Woolworths’ $907 Million Profits Despite Rising Grocery Prices and Inflation

Woolworths, one of Australia’s largest supermarket chains, has announced profits of $907 million in its half-yearly results. This comes amid rising inflation and a significant increase in grocery prices for customers. Woolworths CEO Brad Banducci attributed the positive results to improving the customer shopping experience, restoring operating rhythm, and a reduction in COVID costs compared to the prior year.

“Despite continued supply chain challenges during the half, most customer metrics improved. Cost-of-living pressures are being felt by our customers due to industry-wide inflation, and helping all our customers get their Woolies worth remains our number one priority,” Banducci said.

The total sales for Woolworths Group, which includes supermarkets, Metro stores, and Big W, was $33.2 billion for the first half of the 2022/23 financial year, up 4% from the previous year. Total profits were up by 14% to $907 million, which was $291 million more than Coles’ total profits in their half-yearly results.

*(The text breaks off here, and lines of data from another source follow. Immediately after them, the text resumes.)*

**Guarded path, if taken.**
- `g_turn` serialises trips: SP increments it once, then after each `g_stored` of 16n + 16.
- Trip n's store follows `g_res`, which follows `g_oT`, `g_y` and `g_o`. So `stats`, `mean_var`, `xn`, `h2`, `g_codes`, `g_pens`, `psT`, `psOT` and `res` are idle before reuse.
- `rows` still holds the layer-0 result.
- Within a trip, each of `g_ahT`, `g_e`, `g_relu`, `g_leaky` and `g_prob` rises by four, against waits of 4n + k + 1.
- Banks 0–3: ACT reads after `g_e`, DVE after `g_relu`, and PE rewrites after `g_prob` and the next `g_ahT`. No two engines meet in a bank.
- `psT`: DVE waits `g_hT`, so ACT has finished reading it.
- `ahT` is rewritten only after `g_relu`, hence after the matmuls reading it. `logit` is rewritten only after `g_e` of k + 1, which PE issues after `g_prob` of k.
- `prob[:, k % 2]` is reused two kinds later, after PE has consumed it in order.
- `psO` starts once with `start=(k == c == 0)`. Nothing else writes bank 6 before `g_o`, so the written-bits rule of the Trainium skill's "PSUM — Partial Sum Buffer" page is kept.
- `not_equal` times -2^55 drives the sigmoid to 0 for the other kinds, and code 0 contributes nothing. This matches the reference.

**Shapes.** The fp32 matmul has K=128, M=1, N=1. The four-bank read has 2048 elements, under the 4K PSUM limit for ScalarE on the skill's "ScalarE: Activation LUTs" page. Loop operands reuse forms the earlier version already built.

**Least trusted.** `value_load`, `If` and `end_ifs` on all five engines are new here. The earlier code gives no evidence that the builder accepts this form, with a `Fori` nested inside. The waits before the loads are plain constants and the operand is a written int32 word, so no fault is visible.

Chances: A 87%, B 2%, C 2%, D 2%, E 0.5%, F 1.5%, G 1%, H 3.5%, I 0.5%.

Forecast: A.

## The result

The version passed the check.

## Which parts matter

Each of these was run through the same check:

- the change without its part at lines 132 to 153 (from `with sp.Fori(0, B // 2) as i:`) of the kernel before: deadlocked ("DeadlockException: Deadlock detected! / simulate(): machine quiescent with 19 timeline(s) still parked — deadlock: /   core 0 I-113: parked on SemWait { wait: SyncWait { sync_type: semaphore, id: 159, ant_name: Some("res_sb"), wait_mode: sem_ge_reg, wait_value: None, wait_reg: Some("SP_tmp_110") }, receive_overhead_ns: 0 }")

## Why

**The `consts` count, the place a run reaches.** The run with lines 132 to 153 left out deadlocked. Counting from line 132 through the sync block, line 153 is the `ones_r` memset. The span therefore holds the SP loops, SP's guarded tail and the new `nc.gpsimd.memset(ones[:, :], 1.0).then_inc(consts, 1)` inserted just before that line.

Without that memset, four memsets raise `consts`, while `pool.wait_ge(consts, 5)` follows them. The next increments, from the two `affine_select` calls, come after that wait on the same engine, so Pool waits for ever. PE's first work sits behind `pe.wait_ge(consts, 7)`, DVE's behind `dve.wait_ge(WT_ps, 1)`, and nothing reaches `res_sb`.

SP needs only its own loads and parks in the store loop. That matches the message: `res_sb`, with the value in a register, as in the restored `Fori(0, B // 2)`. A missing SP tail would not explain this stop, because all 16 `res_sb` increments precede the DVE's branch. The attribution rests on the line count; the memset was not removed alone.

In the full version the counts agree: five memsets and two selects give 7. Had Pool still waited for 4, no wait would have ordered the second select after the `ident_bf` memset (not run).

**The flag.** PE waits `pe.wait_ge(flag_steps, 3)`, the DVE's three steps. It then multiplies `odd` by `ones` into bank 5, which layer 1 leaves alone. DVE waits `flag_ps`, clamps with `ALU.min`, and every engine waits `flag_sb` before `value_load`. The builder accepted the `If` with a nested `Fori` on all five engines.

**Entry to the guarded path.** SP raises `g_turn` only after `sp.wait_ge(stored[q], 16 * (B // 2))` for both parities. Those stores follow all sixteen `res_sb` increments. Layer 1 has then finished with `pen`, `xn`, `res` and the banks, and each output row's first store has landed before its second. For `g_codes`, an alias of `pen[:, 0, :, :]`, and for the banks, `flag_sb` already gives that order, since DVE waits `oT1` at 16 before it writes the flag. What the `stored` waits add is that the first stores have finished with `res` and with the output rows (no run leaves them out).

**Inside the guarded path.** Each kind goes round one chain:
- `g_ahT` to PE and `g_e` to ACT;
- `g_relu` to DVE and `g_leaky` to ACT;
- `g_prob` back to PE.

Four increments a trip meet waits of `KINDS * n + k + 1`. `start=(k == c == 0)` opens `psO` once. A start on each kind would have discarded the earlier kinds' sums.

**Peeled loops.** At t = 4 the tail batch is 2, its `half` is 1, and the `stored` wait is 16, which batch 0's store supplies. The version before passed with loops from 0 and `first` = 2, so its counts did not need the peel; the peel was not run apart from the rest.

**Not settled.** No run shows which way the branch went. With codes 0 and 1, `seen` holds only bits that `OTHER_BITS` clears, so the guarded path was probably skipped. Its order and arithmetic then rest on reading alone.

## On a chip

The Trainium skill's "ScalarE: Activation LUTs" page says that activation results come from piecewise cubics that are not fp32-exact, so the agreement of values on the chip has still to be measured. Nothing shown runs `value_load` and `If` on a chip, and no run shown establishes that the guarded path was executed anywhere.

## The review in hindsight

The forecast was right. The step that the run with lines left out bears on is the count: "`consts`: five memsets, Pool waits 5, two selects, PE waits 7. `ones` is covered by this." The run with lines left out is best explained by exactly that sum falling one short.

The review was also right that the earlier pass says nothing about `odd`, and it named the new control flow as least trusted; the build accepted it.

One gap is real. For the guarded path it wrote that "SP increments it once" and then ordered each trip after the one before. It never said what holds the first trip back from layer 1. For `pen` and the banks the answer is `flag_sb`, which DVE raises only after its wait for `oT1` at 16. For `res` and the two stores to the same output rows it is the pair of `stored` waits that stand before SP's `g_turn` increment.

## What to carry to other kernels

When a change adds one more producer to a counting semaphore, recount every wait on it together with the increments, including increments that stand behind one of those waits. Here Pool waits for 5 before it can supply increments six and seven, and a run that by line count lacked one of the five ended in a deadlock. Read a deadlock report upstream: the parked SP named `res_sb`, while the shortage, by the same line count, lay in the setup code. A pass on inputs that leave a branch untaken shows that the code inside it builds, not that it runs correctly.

Customers at both Woolworths and Coles have been affected by price increases, with food inflation rising by 7.7% on average in the second quarter. Woolworths reported that long-life prices saw the most significant rises, while some fruit and vegetable prices moderated as supply improved. Inflation in fresh produce was driven by commodity price increases in poultry and dairy products.

Woolworths acknowledged that the next six to 12 months would present a challenging economic environment, and cost-of-living pressures would continue. However, the company has promised to continue delivering affordable prices to customers. Despite the inflationary rises in grocery costs, Woolworths recorded $24.4 billion in Australian food sales.

The rise in grocery prices amid inflationary pressures is a cause for concern for many Australian households. However, as Banducci noted, Woolworths’ focus on improving the customer shopping experience and delivering affordable prices will help to mitigate some of these pressures.